DU CONTRAT CIVIQUE
Qui va faire quoi et avec quels moyens ?
C’est dans son contrat civique que sera définie, pour une période donnée, la participation de chacun à la vie de la société. En ayant l’initiative de cette définition il pourra donc organiser sa vie, selon ses aspirations et ses aptitudes et aussi les moyens disponibles et les besoins des autres. Car la décision d’accepter ou d’amender, de financer ou de rejeter une proposition de contrat civique est essentiellement politique, elle devra, par conséquent, faire l’objet d’un débat démocratique et public.
Il faut donc créer des conseils économiques et sociaux (CES) où se dérouleront ces débats pour orienter la production, décider de l’émission monétaire associée et de la distribution du pouvoir d’achat ainsi créé. Il n’est pas question de fixer ici la composition de ces CES ni leur mode de fonctionnement propre, qui peuvent être variables d’une collectivité à l’autre ; ce sont les citoyens concernés qui en décideront. Mais on peut bien imaginer que des instances démocratiquement élues fassent participer à leurs délibérations tous leurs administrés qui le souhaitent, comme cela se fait déjà à Porto Alegre dans le cadre du budget participatif.
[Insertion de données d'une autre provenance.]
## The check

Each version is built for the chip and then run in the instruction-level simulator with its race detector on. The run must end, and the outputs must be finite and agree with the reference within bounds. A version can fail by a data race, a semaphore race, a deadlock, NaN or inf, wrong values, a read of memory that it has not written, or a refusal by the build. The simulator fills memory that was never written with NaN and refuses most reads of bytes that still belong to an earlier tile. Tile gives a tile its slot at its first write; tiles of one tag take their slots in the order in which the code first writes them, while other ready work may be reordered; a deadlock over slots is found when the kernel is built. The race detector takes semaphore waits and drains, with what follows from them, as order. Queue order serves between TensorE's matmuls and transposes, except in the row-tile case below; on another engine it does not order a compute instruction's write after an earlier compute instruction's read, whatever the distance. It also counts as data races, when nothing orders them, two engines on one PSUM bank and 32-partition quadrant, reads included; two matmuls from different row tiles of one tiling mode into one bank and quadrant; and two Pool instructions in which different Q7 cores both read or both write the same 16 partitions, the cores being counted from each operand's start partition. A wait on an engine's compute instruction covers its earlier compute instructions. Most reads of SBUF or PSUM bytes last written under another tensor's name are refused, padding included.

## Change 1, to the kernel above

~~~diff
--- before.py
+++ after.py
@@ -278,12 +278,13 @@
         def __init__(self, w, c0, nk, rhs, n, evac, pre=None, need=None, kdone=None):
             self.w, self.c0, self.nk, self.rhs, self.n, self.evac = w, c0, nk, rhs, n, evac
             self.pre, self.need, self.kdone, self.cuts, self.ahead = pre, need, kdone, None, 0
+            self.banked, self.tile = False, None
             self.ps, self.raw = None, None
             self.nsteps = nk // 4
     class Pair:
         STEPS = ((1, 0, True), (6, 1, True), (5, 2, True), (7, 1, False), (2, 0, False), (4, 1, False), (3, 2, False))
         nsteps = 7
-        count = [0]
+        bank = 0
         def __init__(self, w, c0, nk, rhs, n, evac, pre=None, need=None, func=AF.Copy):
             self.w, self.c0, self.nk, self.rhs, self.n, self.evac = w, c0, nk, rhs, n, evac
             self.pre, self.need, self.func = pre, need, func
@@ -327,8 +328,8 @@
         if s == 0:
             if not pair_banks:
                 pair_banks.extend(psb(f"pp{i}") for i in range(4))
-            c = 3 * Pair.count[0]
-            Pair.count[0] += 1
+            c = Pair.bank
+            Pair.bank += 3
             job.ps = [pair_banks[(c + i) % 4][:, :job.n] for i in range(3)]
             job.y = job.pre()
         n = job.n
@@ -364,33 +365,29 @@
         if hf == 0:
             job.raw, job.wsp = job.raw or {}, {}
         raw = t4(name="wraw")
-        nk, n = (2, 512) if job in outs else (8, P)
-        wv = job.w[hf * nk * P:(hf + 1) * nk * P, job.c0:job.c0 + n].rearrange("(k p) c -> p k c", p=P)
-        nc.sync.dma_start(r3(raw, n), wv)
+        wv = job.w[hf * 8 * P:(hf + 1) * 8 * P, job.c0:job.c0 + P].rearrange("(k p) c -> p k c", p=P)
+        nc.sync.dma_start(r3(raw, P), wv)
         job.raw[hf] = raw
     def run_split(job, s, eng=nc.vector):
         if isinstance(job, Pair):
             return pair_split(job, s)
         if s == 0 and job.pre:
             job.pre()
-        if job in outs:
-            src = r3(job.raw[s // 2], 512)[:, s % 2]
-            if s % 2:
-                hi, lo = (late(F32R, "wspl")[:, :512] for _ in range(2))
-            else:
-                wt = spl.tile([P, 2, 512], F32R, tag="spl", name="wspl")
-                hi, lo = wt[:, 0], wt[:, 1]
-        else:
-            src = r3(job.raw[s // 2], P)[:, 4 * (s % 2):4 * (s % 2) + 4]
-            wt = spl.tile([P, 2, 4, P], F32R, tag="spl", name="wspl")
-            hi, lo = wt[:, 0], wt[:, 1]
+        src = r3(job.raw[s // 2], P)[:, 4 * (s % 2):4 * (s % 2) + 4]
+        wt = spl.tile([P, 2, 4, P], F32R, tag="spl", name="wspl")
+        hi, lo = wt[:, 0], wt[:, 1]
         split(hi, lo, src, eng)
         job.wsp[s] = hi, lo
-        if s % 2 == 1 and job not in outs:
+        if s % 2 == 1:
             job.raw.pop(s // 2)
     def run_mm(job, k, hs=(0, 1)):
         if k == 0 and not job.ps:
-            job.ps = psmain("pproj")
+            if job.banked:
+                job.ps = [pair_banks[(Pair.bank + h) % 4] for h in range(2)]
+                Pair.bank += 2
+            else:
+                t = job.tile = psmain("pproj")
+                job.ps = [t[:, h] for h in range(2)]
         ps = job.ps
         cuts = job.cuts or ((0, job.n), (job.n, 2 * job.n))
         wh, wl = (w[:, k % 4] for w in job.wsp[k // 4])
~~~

L’initiative laissée au citoyen (ou à un groupe) va développer la créativité générale et le débat « politique » que l’établissement des contrats va susciter conduira à adapter démocratiquement notre civilisation à la complexité qui caractérise notre époque. Ce sont les rapports des contrats passés qui permettront de répartir aussi équitablement que possible années sabbatiques et années de "labeur" d’une vie et aussi, dans une période transitoire, de justifier des demandes de revenus supplémentaires.
Ce sont les évaluations et les estimations contenues dans les contrats qui permettront à chaque CES d’évaluer publiquement et en continu, les investissements et les ajustements nécessaires, les coûts de production et celui des richesses dont il engagera la production. En adaptant des logiciels analogues à ceux que la gestion boursière a mis au point, les CES peuvent fonctionner en réseau et selon le principe de subsidiarité, à l’échelon local, régional, etc.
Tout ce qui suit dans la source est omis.